Irrespective of the (further) validity of these GTC and beyond the duration of the services within the meaning of these GTC for an unlimited period of time, each customer irrevocably undertakes to indemnify HWW, its employees, organs, affiliated companies and representatives for all damages, in particular from claims and damages including costs of legal representation, due to the violation of these GTC or part thereof.

  • 13 Contract Duration

The contract duration between HWW and the customer is usually set at the time of submission by HWW. A proper notice period is not provided. The respective contract can then be extended by mutual agreement; otherwise the contract ends after the expiration of time.
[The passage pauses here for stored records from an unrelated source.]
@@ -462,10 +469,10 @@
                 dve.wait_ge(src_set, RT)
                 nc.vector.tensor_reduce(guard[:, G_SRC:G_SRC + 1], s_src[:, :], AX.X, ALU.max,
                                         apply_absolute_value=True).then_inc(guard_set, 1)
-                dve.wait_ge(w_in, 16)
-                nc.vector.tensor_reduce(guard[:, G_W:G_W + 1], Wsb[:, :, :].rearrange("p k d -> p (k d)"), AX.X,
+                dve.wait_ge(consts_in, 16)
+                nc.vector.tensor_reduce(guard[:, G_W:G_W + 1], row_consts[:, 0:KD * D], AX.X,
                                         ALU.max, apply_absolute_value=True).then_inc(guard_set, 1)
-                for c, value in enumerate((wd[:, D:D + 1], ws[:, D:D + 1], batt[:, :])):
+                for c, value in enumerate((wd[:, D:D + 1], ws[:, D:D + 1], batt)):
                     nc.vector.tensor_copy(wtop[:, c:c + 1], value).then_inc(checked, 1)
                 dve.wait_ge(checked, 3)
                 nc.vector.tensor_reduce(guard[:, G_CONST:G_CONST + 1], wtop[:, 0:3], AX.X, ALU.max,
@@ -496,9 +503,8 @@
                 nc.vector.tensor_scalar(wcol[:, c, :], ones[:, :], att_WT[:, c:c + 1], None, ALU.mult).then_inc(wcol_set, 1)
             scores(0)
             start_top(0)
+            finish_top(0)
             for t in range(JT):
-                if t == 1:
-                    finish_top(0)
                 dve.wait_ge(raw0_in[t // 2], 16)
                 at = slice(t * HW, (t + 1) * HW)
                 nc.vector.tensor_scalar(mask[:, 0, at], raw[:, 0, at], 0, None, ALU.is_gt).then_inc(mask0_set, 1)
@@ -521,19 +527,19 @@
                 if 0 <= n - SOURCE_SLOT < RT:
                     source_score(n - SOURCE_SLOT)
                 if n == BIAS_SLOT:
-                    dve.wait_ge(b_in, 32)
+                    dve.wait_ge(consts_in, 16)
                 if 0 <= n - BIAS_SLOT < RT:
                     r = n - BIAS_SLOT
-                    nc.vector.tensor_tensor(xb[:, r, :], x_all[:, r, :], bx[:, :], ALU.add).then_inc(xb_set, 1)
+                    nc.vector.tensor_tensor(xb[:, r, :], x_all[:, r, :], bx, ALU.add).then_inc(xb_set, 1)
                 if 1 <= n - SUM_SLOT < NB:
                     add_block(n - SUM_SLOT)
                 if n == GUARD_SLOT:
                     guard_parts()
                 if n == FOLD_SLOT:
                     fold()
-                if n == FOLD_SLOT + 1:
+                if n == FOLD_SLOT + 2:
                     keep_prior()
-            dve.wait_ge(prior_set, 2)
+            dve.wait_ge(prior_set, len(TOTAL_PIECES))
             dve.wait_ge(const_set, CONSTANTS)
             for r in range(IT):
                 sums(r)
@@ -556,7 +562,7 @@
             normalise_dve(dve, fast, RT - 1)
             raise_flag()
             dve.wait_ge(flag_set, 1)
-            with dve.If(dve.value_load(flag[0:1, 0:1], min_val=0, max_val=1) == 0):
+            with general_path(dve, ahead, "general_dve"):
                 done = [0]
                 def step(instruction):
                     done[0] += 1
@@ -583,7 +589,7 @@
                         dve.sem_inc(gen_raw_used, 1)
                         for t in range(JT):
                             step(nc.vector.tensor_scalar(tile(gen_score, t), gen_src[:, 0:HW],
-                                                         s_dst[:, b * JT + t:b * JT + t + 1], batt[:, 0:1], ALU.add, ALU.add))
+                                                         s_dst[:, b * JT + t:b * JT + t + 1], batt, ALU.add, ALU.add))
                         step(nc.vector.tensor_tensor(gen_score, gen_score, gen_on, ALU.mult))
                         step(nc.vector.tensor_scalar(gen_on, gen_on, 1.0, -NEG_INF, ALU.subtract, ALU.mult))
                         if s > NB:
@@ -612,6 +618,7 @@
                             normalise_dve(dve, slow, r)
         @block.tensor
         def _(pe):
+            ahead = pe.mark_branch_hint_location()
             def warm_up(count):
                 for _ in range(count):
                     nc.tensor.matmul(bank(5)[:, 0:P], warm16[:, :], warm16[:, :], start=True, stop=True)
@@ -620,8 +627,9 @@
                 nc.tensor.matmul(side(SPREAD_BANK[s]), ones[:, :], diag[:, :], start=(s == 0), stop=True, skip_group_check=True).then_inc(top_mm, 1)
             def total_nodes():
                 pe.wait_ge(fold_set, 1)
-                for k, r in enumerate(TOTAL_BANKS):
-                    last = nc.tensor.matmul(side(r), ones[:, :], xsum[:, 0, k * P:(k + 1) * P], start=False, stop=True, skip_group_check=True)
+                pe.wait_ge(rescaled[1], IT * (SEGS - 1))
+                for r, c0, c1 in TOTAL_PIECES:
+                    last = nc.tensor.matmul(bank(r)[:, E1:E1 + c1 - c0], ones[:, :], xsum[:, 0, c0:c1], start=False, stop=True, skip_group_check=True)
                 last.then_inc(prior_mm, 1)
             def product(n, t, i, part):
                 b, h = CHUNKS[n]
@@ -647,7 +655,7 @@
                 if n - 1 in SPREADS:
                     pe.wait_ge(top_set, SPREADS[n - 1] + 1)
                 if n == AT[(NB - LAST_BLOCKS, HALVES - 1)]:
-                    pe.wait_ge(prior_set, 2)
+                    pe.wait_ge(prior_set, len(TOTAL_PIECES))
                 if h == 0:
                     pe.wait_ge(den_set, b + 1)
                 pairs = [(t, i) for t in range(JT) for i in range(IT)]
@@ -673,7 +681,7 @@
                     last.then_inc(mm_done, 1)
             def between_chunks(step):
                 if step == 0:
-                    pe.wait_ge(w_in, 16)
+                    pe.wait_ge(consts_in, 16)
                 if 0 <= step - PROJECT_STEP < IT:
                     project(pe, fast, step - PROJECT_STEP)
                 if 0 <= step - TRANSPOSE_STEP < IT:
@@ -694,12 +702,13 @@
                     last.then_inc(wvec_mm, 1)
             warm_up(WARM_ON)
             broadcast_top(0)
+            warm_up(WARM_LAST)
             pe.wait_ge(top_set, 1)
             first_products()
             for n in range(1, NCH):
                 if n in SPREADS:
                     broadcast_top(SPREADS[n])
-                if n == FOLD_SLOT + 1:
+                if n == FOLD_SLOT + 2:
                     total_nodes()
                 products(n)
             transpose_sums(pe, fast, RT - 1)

The right to terminate for good cause remains unaffected for both parties. HWW may terminate this contract prematurely (with immediate effect) in particular and in addition to the other termination options listed in these GTC without notice for the following important reasons and without observance of a (further) grace period if

  • bankruptcy proceedings are opened against the assets of the customer, or the application for the opening of such proceedings is dismissed due to a lack of cost-covering assets;
  • the customer is in default with a payment due to these Terms and Conditions for more than 1 week.
  • The customer violates any provision of these GTC, the rights of third parties, the law or morality.

Upon termination of this contract, all claims of HWW against the customer shall become due, insofar as they are not already due.

  • 14 Final Provisions

HWW is entitled to transfer its rights and obligations under contracts or agreements with customers to its respective individual or universal successor at any time without the consent of the customer. The transfer of the rights and obligations under contracts or agreements between the customer and HWW to their respective individual or universal successor requires the express written consent of HWW.

Notifications provided for in these GTC or in law shall be deemed to have been received on the day on which they arrive at the address last indicated in writing by the contracting parties. A change of address must be expressly communicated in writing to the other contractual partner and becomes effective two weeks after receipt at the address of the other contractual partner.

All legal issues arising from or in connection with these GTC shall be governed by Austrian law excluding its reference standards (in particular, excluding the UN Sales Convention and the IPRG).

Place of fulfillment is Vienna. The contracting parties agree that all disputes arising from the contractual relationship within the meaning of these terms and conditions shall be subject to the exclusive jurisdiction of the competent court in Vienna.

In case of dispute, the customer is not entitled to discontinue his services in the sense of these Terms and Conditions.

The customer waives the right to contest the concluded contract according to these Terms and Conditions due to error.

If a provision of these GTC, a subsequent amendment or supplement is invalid or becomes invalid, this shall not affect the validity and effectiveness of the remaining provisions of these GTC. In the event of ineffectiveness, invalidity or unenforceability, a provision that comes as close as possible to the economic result of this provision and is not ineffective, invalid or unenforceable shall be deemed to have been agreed between the contracting parties. The concrete economic interests of the contracting parties shall be determined in particular from the void, ineffective or unlawful provision.